Collected data entries:
+ + + + +
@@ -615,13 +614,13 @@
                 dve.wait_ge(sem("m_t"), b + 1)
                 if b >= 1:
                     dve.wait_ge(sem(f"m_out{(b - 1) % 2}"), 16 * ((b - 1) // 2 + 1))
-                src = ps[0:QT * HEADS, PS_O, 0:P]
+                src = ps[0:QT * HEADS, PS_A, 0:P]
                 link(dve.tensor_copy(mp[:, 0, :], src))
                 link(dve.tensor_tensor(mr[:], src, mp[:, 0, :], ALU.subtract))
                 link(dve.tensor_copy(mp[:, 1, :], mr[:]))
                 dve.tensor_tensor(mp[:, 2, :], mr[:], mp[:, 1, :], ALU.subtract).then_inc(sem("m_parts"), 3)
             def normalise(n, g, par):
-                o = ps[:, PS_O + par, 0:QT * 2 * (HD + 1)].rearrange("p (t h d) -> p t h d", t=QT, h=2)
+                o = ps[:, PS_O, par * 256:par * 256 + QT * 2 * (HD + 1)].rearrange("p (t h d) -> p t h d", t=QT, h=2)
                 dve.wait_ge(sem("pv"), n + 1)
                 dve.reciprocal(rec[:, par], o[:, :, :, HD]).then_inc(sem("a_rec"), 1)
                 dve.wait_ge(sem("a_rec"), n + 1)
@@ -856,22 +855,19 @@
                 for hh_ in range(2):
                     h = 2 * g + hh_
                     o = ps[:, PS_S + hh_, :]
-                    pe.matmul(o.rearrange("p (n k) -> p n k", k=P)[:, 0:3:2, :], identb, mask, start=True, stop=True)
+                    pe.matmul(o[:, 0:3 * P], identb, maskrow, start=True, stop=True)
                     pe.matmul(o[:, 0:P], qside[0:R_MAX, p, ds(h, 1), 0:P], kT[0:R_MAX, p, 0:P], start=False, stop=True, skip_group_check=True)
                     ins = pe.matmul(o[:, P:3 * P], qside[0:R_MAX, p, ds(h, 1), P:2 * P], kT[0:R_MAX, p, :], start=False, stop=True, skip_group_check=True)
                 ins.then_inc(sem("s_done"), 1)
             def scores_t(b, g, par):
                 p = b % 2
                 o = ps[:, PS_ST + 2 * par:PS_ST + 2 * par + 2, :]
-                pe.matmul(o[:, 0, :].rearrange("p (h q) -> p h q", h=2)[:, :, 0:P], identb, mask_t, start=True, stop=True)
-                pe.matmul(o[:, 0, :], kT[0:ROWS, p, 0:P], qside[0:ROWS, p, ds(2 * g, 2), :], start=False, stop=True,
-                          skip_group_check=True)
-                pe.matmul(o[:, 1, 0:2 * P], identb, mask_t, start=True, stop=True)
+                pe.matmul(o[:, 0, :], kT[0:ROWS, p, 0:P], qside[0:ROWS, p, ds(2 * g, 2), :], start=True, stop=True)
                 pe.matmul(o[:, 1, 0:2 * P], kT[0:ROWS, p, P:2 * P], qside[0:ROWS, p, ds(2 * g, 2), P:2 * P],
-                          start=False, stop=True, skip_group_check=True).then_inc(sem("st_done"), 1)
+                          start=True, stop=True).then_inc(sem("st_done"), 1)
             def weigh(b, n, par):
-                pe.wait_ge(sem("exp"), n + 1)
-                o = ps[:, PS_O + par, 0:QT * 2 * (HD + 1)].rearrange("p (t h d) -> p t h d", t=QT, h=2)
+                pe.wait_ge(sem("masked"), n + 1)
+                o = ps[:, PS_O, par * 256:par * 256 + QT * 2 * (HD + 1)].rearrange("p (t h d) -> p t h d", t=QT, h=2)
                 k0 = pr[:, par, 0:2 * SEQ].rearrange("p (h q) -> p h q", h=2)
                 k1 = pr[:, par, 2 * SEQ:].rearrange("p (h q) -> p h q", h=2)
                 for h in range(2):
+ + + + +
## ACTIVITY
Scan the records above for the word "subtract" and return every line where it occurs.

## WRITTEN RESPONSE
                 link(dve.tensor_tensor(mr[:], src, mp[:, 0, :], ALU.subtract))
                 dve.tensor_tensor(mp[:, 2, :], mr[:], mp[:, 1, :], ALU.subtract).then_inc(sem("m_parts"), 3)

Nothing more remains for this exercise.